SAN BENITO — Students at Veterans Memorial Academy were amazed by what they were watching.
A motorist was being pulled over by a Border Patrol agent and taken into custody with the help of a Dutch shepherd K-9 who was quick enough to halt the driver from fleeing the scene.
But it wasn’t an actual apprehension.
It was an opportunity for students to explore the many duties involved in a career as a Border Patrol agent.
Border Patrol agents gave a presentation and demonstration yesterday morning to show hundreds of health science and criminal justice students how medical and tactical fields can work together to accomplish duties.
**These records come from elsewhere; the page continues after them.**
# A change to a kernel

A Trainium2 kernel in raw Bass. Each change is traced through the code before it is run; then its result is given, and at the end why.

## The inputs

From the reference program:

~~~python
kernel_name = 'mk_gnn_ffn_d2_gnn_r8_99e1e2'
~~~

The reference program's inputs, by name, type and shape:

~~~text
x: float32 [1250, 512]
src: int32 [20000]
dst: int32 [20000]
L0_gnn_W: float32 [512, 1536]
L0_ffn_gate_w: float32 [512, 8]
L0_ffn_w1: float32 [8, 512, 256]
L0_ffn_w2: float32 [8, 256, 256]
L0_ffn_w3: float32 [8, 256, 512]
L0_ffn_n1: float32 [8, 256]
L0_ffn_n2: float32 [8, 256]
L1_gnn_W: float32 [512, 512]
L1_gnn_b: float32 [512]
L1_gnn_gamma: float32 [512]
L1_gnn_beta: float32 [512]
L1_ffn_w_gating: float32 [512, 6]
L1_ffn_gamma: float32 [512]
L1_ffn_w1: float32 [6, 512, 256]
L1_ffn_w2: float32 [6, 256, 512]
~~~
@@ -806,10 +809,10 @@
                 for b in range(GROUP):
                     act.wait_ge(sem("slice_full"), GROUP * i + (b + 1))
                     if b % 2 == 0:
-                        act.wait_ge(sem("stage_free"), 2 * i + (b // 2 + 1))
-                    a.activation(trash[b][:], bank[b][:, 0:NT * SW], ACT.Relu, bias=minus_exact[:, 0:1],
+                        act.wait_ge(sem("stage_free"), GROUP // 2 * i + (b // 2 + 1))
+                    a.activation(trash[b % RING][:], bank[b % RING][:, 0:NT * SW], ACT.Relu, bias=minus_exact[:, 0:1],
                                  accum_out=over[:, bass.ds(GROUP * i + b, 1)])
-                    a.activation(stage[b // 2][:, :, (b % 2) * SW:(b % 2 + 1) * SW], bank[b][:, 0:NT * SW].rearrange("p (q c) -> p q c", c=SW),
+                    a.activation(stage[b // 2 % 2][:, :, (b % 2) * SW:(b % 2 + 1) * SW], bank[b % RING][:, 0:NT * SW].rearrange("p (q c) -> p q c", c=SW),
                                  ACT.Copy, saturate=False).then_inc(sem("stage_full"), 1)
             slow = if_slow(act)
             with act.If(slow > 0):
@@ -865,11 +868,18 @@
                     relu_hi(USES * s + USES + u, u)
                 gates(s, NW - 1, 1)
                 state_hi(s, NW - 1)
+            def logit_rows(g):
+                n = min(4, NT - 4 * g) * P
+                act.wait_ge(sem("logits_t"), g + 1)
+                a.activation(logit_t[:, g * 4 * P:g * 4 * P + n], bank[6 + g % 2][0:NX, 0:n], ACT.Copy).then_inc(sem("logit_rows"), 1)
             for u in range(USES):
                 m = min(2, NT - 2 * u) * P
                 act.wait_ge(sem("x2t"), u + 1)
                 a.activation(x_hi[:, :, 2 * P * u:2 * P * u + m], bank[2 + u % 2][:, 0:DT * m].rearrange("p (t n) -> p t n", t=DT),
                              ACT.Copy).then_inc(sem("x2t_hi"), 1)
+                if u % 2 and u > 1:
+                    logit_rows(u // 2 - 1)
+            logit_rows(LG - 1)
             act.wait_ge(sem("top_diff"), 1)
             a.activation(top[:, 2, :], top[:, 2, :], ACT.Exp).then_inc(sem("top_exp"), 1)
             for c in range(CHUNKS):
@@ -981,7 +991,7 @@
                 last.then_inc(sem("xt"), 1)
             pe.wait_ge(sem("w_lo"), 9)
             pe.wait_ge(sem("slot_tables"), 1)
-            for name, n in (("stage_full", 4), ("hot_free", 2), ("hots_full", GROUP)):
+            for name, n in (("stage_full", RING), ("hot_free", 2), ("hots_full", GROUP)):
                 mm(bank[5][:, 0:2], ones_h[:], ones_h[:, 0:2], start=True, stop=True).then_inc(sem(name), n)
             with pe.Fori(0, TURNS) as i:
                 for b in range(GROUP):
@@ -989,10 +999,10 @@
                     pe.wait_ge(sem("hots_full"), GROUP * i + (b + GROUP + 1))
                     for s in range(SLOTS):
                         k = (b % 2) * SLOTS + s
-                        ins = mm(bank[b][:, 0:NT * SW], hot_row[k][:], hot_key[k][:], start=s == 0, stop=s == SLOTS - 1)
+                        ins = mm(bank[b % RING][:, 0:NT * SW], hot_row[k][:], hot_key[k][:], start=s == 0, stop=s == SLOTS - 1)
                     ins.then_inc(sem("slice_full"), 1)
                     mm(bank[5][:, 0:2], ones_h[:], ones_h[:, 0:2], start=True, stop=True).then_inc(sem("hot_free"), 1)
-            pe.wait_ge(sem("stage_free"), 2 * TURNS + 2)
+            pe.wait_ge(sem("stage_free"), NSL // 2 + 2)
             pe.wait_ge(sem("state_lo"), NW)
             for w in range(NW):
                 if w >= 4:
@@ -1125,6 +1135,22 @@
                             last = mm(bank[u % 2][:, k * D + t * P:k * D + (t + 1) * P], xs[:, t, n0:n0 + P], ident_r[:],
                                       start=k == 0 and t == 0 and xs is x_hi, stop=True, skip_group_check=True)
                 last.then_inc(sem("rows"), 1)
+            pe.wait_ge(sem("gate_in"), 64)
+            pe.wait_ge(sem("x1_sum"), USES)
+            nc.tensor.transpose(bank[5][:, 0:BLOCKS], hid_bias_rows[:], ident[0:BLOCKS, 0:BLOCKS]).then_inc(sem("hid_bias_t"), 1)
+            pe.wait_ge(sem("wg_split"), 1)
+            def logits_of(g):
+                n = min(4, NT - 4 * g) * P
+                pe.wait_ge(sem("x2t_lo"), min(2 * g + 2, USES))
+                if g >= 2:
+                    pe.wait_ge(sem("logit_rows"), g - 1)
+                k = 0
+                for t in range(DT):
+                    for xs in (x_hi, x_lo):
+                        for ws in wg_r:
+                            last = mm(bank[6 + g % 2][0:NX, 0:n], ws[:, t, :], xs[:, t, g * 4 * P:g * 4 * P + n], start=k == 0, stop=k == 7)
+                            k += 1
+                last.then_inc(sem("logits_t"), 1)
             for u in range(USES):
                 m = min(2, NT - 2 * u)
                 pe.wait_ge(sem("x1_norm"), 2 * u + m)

“Students sometimes think that all they’re going to do is get their medical license here with us and have to work in a hospital, nursing home or ride in an ambulance, but that’s not the case,” said San Benito CISD nursing assistant instructor Aaron Cantu. “There are many different options out there and my goal with this presentation is to show them a very big option.”
Each and every day on the job, Border Patrol agents respond to all types of threats and emergencies in remote areas where there is limited access to emergency medical services.
Deputy Border Patrol Agent John Lopez says agents are trained as basic EMTs all the way up to paramedics to provide aid to the individuals they encounter, other law enforcement nearby and to other agents.
In addition to conducting a mock scenario involving the use of a Border Patrol K-9, half a dozen different Border Patrol motor vehicles sat in the parking lot on display for the students to see.
EMT student Mario Zuniga said watching the presentation and demonstration made him interested in working with the Border Patrol.
“It seems like more of a free-base job rather than being stuck in a hospital,” Zuniga explained. “The things I saw were very interesting and I think the career builds character.”
“As an agency operating in this area, we’re part of the community and we’re always wanting to give back,” Lopez said. “Students are the future not only for our community, but for our country.”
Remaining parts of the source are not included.